[Activity]: The full set of records below is to be reproduced without a single alteration.

--------

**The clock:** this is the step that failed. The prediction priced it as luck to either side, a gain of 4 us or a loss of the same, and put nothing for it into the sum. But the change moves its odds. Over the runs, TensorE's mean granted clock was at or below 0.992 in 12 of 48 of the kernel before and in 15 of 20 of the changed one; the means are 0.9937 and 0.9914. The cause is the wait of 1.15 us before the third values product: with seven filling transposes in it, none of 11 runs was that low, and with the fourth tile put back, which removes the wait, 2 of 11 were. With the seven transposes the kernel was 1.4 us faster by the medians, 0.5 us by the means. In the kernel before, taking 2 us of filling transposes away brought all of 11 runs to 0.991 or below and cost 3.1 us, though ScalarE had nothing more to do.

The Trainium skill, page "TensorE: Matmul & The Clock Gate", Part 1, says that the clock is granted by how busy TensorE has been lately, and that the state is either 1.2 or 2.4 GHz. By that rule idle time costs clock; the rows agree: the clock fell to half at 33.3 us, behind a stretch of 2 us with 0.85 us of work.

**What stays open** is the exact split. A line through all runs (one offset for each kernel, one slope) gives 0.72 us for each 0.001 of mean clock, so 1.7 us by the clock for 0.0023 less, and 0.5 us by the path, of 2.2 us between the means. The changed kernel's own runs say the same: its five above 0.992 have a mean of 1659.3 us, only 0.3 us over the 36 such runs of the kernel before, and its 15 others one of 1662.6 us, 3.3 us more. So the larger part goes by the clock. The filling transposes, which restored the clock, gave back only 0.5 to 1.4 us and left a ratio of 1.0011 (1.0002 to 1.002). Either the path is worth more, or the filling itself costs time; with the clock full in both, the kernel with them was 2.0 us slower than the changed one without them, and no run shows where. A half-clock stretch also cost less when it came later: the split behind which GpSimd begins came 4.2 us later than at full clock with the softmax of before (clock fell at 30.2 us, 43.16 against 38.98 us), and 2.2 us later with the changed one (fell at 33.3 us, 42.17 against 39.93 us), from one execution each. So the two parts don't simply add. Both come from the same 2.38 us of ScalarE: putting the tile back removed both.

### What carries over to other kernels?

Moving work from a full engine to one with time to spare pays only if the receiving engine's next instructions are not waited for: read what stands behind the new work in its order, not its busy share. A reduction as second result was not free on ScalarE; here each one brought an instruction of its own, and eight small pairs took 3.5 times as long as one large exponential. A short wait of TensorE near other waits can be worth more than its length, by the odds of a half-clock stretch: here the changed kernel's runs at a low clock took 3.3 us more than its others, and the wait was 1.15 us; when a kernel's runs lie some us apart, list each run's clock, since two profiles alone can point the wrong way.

--------

[Response to the task]:
**The clock:** this is the step that failed. The prediction priced it as luck to either side, a gain of 4 us or a loss of the same, and put nothing for it into the sum. But the change moves its odds. Over the runs, TensorE's mean granted clock was at or below 0.992 in 12 of 48 of the kernel before and in 15 of 20 of the changed one; the means are 0.9937 and 0.9914. The cause is the wait of 1.15 us before the third values product: with seven filling transposes in it, none of 11 runs was that low, and with the fourth tile put back, which removes the wait, 2 of 11 were. With the seven transposes the kernel was 1.4 us faster by the medians, 0.5 us by the means. In the kernel before, taking 2 us of filling transposes away brought all of 11 runs to 0.991 or below and cost 3.1 us, though ScalarE had nothing more to do.

The Trainium skill, page "TensorE: Matmul & The Clock Gate", Part 1, says that the clock is granted by how busy TensorE has been lately, and that the state is either 1.2 or 2.4 GHz. By that rule idle time costs clock; the rows agree: the clock fell to half at 33.3 us, behind a stretch of 2 us with 0.85 us of work.

**What stays open** is the exact split. A line through all runs (one offset for each kernel, one slope) gives 0.72 us for each 0.001 of mean clock, so 1.7 us by the clock for 0.0023 less, and 0.5 us by the path, of 2.2 us between the means. The changed kernel's own runs say the same: its five above 0.992 have a mean of 1659.3 us, only 0.3 us over the 36 such runs of the kernel before, and its 15 others one of 1662.6 us, 3.3 us more. So the larger part goes by the clock. The filling transposes, which restored the clock, gave back only 0.5 to 1.4 us and left a ratio of 1.0011 (1.0002 to 1.002). Either the path is worth more, or the filling itself costs time; with the clock full in both, the kernel with them was 2.0 us slower than the changed one without them, and no run shows where. A half-clock stretch also cost less when it came later: the split behind which GpSimd begins came 4.2 us later than at full clock with the softmax of before (clock fell at 30.2 us, 43.16 against 38.98 us), and 2.2 us later with the changed one (fell at 33.3 us, 42.17 against 39.93 us), from one execution each. So the two parts don't simply add. Both come from the same 2.38 us of ScalarE: putting the tile back removed both.

### What carries over to other kernels?

Moving work from a full engine to one with time to spare pays only if the receiving engine's next instructions are not waited for: read what stands behind the new work in its order, not its busy share. A reduction as second result was not free on ScalarE; here each one brought an instruction of its own, and eight small pairs took 3.5 times as long as one large exponential. A short wait of TensorE near other waits can be worth more than its length, by the odds of a half-clock stretch: here the changed kernel's runs at a low clock took 3.3 us more than its others, and the wait was 1.15 us; when a kernel's runs lie some us apart, list each run's clock, since two profiles alone can point the wrong way.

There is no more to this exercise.